Problem to solve: Scan the entries below for the word "astype". Copy out every line in which it occurs.

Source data

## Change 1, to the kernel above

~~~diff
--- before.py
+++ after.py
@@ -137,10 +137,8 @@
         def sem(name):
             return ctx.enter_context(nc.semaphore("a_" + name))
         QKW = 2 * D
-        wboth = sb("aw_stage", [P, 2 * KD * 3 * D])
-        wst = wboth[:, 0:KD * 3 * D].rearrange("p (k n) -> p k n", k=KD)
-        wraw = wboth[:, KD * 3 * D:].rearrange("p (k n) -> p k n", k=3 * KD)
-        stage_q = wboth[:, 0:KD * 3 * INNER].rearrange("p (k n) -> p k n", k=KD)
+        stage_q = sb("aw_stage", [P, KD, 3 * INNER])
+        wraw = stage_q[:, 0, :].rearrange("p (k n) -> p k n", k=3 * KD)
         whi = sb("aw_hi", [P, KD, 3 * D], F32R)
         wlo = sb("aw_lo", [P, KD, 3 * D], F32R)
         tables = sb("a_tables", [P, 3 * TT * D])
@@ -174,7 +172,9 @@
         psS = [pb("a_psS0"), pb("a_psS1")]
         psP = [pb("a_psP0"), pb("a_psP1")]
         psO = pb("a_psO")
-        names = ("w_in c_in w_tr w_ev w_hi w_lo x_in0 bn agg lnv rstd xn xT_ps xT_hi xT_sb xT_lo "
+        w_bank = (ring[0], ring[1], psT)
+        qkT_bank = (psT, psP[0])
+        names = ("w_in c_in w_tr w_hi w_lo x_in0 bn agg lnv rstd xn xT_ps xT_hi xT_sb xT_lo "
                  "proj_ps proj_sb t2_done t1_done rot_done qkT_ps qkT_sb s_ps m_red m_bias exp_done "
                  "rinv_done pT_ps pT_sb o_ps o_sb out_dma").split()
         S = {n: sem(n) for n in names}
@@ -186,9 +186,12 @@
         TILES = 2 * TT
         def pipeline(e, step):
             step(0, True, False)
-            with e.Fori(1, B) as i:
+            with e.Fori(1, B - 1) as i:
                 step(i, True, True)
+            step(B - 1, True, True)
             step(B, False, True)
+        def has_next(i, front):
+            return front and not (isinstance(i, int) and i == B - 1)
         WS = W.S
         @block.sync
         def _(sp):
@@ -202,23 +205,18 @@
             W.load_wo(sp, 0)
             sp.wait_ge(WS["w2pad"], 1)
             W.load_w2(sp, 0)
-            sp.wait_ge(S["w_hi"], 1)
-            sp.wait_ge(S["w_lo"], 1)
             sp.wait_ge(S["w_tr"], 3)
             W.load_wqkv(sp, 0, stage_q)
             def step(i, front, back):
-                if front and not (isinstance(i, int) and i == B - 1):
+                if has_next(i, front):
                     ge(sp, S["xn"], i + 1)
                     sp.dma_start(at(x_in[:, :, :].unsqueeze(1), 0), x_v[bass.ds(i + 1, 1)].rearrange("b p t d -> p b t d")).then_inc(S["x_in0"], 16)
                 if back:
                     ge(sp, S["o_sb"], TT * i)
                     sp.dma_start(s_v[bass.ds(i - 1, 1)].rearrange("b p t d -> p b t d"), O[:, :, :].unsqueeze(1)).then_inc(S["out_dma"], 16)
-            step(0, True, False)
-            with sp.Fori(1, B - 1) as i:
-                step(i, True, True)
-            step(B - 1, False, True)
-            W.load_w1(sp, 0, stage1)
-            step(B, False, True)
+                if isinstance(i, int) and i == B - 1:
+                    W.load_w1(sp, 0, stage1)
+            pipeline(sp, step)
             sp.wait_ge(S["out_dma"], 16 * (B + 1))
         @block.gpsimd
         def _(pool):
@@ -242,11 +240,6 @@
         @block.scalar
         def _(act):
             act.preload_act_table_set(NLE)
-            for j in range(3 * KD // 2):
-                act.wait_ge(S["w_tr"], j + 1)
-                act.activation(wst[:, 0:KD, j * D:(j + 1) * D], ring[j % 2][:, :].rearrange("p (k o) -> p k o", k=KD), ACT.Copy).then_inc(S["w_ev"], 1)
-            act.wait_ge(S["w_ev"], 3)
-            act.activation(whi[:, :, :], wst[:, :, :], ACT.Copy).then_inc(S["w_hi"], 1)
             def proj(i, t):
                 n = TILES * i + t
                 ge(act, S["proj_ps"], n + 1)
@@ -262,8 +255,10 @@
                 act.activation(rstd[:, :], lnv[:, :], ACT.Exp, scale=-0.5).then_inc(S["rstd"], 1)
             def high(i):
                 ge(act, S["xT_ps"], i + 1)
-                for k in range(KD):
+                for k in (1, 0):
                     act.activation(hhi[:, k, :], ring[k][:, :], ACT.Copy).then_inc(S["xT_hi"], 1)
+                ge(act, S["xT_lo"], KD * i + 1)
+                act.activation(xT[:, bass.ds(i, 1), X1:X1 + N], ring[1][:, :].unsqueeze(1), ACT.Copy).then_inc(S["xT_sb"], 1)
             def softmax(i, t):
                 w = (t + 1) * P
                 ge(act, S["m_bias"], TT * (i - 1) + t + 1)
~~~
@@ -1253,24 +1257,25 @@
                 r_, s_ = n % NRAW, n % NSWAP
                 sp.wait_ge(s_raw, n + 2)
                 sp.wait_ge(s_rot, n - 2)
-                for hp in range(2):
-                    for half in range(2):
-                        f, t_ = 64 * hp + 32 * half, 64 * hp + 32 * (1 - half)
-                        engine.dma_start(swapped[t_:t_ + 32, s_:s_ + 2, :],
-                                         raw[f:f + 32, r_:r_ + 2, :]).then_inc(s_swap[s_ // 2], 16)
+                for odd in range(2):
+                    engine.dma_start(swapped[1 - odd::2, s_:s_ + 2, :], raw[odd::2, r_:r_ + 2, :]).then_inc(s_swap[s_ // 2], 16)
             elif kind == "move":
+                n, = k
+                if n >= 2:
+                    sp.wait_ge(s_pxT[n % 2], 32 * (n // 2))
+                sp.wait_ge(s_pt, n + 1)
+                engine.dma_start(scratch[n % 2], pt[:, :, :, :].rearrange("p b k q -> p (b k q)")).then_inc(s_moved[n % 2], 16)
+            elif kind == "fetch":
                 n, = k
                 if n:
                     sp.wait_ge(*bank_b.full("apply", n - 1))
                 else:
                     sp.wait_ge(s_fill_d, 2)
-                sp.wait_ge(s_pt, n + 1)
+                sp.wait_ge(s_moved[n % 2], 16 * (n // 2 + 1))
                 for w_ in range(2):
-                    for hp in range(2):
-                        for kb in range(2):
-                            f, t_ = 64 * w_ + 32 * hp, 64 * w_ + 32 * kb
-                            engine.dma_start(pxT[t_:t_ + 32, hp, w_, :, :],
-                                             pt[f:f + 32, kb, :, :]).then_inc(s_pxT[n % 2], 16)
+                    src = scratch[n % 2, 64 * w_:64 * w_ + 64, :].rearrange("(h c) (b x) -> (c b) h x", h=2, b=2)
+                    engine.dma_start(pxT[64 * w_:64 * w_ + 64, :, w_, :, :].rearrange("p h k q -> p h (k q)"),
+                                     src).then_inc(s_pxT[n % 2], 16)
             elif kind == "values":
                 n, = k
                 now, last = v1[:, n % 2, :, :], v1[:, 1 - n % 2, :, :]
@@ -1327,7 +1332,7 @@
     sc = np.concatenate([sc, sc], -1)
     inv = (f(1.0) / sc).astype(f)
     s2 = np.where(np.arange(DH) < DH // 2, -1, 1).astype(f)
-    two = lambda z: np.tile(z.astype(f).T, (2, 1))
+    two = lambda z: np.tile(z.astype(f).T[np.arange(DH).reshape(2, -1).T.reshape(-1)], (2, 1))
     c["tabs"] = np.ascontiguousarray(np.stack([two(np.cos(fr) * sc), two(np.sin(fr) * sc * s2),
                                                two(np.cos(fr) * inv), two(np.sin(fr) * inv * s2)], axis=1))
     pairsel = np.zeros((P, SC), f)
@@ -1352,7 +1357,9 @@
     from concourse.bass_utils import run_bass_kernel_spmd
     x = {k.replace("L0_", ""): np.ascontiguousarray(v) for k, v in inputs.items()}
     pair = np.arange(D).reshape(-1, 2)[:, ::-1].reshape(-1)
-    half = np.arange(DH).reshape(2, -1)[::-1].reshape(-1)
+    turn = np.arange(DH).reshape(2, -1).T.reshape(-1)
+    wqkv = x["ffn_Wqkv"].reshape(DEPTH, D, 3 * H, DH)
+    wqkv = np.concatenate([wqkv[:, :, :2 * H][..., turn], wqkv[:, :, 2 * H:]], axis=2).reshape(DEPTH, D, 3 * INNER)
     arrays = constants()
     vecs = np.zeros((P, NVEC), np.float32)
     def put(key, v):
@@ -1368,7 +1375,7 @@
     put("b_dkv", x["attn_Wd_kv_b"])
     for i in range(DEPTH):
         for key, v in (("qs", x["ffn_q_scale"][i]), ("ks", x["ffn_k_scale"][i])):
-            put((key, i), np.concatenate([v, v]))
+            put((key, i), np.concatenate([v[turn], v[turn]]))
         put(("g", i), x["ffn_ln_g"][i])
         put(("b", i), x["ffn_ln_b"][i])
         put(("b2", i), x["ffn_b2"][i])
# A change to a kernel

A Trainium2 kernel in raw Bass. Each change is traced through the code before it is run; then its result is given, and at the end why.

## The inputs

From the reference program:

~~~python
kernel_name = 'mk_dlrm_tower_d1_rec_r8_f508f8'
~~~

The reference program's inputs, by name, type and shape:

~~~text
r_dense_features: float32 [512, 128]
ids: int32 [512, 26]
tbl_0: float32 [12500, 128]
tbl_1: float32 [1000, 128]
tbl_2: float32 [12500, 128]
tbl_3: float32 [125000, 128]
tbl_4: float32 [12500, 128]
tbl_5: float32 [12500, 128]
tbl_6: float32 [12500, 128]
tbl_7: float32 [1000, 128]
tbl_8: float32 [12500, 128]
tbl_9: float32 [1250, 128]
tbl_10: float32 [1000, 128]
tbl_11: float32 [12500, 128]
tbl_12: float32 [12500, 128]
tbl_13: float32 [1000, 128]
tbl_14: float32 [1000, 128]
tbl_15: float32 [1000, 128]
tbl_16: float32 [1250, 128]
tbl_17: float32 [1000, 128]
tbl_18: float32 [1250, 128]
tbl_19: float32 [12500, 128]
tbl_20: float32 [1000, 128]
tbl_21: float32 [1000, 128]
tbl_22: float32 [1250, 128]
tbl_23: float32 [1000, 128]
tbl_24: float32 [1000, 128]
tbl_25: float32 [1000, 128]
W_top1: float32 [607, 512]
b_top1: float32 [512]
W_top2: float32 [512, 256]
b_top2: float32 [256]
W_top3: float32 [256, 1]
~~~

Answer to this problem:
     inv = (f(1.0) / sc).astype(f)
     s2 = np.where(np.arange(DH) < DH // 2, -1, 1).astype(f)
-    two = lambda z: np.tile(z.astype(f).T, (2, 1))
+    two = lambda z: np.tile(z.astype(f).T[np.arange(DH).reshape(2, -1).T.reshape(-1)], (2, 1))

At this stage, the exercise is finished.